Abu Dhabi's ADGM boosts data protection for insurance and education

Abu Dhabi's financial hub ADGM has amended its data protection regulations, with clearer guidelines on a wider scale to protect sensitive personal data, especially for the most vulnerable.

The changes to Data Protection Guidelines 2021, called Substantial Public Interest Rules, define updated processes for special categories and are particularly aimed at the insurance and education sectors, ADGM's Registration Authority said in a statement on Tuesday.

Substantial public interest rules are among the main pillars of the EU's General Data Protection Regulation to protect personal data.

The new rules say insurance companies must process special categories of personal data for insurance purposes. They also introduce clear definitions of “insurance contract” and “insurance purpose” to ensure consistency across the sector, the authority said.

They also provide measures to “allow the processing of special categories of personal data without consent, when necessary, to protect children or individuals at risk of emotional or physical harm”.

People aged 18 years or more may be considered “at risk” and eligible for protection once the criteria is determined, the authority added.

At-risk people are those who need care and support, are experiencing, or at risk of, neglect or physical, mental or emotional harm, and are unable to protect themself against neglect or harm or the risk of it, according to the amendment.

“These new rules reinforce our commitment to protecting individuals, particularly the most vulnerable, while enabling responsible data use across sectors,” said Rashed Al Blooshi, chief executive of ADGM's Registration Authority. “We remain focused on ensuring our regulations evolve in line with both global standards and local needs."

Data protection has become a leading element in the digital age, where personal and sensitive information is widely shared and available for many purposes. However, with this rise also comes the heightened risks for its misuse.

The UAE's Federal Decree Law No 45 of 2021, regarding the protection of personal data, defines the controls for the processing of personal data and the general obligations of companies that have personal data to secure it and maintain its confidentiality and privacy.

It also prohibits the processing of personal data without the consent of its owner, except for some cases in which the processing is necessary to protect a public interest or to carry out any of the legal procedures and rights.

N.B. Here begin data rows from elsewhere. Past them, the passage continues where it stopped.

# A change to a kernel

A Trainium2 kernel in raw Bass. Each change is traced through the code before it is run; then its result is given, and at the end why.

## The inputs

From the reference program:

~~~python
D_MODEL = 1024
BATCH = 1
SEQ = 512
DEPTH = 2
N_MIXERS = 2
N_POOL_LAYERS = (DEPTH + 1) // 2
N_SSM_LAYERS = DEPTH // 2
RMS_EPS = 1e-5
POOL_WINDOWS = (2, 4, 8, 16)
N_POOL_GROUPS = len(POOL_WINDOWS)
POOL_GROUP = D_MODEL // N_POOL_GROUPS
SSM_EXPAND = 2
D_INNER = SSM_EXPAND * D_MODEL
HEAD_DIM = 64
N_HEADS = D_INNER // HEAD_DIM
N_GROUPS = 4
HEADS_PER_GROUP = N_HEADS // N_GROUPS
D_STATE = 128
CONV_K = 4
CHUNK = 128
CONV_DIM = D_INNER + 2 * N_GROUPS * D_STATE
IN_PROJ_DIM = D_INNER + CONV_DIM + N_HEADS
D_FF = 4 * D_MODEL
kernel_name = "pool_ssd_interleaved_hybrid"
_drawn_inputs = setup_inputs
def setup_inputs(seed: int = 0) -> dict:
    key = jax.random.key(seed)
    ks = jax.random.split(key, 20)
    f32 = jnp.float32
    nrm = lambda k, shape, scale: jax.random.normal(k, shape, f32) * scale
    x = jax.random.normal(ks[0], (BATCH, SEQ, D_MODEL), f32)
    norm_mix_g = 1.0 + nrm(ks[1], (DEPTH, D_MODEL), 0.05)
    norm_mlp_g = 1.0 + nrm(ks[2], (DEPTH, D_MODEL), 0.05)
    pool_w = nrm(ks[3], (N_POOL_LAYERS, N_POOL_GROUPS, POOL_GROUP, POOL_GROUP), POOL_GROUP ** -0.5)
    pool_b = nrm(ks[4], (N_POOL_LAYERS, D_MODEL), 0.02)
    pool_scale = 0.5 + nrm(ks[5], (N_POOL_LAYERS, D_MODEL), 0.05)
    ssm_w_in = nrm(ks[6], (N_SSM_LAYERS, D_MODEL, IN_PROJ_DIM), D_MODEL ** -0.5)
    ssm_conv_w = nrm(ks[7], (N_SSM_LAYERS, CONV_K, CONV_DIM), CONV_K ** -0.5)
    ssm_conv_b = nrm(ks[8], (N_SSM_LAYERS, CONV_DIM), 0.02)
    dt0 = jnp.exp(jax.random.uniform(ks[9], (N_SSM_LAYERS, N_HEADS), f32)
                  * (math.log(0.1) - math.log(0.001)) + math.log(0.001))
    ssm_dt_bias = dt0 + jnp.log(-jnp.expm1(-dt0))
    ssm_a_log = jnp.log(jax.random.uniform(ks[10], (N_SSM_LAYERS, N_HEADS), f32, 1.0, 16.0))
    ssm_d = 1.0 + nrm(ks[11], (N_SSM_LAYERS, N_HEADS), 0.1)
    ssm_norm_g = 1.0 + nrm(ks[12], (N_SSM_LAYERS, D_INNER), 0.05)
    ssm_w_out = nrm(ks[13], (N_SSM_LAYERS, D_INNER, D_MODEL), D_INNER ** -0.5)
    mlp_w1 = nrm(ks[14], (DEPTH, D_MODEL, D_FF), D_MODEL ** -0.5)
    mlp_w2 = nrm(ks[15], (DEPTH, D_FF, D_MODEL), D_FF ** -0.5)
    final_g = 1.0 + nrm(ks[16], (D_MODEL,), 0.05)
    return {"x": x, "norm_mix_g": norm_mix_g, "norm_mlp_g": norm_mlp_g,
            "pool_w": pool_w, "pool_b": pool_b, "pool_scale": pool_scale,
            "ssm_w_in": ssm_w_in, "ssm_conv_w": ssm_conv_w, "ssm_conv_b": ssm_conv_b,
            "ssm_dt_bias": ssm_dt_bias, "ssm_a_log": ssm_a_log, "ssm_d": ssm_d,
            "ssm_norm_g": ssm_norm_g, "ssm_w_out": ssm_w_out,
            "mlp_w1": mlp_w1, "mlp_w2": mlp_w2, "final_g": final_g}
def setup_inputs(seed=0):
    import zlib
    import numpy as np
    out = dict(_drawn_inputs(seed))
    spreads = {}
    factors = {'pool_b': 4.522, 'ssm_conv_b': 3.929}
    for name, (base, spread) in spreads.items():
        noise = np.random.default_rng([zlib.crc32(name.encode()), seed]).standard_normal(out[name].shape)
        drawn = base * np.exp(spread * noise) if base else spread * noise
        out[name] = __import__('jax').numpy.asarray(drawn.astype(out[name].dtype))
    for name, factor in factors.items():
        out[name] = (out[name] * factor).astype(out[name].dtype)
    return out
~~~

“These amendments mark a significant step forward in balancing the need for responsible data processing with the imperative to safeguard sensitive personal information,” the Registration Authority said. “By clearly defining the conditions under which special categories of data can be processed, ADGM is further strengthening protections that serve the public interest while supporting critical sectors such as insurance and education.”

ADGM continues to amend its laws to ensure transparency and compliance. In June, it changed its regulatory framework for digital assets to streamline the process through which virtual assets are accepted for use.